Mr Selvaraj stated that the groundnuts are selected from the best quality usually grown in Aruppukottai and its surroundings and the jaggery from Theni district, where the sugarcane is sweet. The water used for the syrup is from the perennial river Tamirabarini which lends its taste to the famous Tirunelveli halwa also. He also said that they are going to locate and map the 20-odd manufacturers in the region and also submit a report on the goodness of the sweet to the collector to get the GI tag at the earliest.

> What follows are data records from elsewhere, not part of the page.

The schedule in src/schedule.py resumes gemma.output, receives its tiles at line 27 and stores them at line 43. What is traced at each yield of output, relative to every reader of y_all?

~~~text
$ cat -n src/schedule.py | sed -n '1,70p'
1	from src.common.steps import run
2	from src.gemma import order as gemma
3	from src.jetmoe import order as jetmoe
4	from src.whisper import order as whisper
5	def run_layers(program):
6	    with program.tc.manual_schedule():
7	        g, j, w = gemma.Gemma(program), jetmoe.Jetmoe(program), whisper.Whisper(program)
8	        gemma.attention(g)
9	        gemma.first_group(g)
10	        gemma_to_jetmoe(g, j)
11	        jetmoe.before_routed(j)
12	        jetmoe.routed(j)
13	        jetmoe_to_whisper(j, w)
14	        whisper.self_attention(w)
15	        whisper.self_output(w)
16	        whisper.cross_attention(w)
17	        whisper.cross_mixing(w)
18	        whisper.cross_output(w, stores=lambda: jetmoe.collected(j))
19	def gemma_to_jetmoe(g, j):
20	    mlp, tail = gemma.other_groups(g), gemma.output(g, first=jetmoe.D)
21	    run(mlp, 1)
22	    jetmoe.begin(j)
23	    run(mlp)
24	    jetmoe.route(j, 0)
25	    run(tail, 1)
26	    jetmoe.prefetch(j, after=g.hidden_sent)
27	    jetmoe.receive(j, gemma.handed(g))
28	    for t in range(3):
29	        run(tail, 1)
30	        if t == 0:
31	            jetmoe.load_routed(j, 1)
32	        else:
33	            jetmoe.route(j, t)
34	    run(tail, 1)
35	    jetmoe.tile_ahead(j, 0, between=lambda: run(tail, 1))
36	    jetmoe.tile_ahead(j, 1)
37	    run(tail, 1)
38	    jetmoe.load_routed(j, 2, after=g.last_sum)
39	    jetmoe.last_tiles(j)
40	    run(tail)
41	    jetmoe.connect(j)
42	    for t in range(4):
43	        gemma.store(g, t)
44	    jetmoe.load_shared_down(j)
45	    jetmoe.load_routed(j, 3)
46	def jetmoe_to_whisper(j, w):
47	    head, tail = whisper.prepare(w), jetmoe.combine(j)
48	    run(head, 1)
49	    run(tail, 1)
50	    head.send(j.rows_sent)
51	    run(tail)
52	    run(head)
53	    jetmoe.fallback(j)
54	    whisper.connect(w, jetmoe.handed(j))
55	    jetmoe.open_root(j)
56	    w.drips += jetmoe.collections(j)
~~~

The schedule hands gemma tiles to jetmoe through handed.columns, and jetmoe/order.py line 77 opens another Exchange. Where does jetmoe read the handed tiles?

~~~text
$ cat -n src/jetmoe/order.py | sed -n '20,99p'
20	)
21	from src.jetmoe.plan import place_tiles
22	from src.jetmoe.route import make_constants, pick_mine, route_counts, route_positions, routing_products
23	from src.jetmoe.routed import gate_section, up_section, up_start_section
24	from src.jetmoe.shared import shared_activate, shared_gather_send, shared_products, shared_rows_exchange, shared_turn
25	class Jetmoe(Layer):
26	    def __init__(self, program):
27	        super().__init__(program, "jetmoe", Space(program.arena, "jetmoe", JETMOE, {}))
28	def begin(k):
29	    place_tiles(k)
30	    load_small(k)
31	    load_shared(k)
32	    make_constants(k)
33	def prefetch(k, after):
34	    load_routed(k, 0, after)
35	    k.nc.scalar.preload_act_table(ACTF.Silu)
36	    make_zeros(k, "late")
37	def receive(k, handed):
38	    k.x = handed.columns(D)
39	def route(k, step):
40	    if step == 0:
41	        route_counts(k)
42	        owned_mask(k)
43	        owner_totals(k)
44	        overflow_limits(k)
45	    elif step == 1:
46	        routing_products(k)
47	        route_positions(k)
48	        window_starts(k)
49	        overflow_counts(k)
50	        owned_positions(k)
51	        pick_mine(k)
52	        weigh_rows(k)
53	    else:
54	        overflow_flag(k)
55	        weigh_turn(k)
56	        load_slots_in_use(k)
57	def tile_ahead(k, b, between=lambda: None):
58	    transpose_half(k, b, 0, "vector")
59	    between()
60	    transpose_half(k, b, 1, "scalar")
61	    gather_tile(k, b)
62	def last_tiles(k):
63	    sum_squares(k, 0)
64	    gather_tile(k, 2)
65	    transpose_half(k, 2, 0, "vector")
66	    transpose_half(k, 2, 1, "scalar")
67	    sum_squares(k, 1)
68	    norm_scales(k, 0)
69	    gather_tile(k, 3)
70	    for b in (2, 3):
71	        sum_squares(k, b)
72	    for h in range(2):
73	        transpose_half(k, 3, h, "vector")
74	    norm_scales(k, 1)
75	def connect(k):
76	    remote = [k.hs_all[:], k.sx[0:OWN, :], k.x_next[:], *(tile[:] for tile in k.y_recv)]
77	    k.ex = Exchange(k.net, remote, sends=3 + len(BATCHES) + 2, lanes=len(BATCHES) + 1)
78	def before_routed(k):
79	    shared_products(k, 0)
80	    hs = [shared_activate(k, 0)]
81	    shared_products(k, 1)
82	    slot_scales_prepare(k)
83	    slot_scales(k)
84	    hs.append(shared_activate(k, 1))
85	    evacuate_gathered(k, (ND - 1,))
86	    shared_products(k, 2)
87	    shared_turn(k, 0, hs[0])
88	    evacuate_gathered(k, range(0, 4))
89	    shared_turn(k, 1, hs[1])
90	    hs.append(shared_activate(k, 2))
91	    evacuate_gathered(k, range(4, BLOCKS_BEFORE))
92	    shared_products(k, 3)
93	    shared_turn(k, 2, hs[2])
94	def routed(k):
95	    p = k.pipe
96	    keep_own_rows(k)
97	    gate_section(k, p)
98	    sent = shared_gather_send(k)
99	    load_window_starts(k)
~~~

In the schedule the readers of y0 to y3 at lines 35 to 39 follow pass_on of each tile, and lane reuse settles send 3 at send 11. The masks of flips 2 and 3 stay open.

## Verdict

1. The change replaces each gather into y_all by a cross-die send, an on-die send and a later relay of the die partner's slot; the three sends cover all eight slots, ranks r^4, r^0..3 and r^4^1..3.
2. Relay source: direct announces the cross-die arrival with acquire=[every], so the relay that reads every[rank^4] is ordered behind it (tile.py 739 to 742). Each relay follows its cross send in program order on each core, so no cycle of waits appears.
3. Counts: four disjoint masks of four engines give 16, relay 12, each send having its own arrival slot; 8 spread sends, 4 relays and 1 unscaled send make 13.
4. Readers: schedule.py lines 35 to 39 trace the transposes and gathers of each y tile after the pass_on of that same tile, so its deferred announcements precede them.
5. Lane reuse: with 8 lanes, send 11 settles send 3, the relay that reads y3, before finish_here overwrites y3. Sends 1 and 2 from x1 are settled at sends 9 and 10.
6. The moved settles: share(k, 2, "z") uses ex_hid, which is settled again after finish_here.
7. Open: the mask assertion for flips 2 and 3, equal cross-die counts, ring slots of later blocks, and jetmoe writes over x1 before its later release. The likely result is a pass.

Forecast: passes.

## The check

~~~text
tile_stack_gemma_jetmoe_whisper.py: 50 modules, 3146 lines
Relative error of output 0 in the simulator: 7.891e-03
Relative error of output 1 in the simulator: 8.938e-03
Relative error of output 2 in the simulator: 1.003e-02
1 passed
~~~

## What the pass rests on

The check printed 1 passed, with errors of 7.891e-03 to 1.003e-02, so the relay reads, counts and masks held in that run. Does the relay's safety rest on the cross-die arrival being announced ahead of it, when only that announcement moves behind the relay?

There are several different varieties of chikki in addition to this famous Kadalai mittai. Each chikki is named depending upon the ingredients used. Usually, ingredients such as puffed or roasted Bengal gram, sesame, puffed rice, beaten rice, and Khobara(desiccated coconut) are used. In regions of North India, especially Uttar Pradesh and Bihar, this sweet is called Layyiya Patti. Similarly, in the South Indian state of Tamil Nadu with a larger proportion of nuts to jaggery and the mixture is formed into balls rather than slabs. The most common versions are these kadalai urundai (peanut balls), ellu urundai (sesame balls) and pori urundai (puffed rice balls). In Kerala, it is made in both slab and ball forms. Peanut based sweet is called as kappalandi mithai and sesame based sweet is called as ellunda. The ones produced in Kovilpatti have held dominance over its equivalents due to its taste and quality. These are also famous in Brazil, where it is known as aspé-de-moleque and as Ka’í Ladrillo in Paraguay.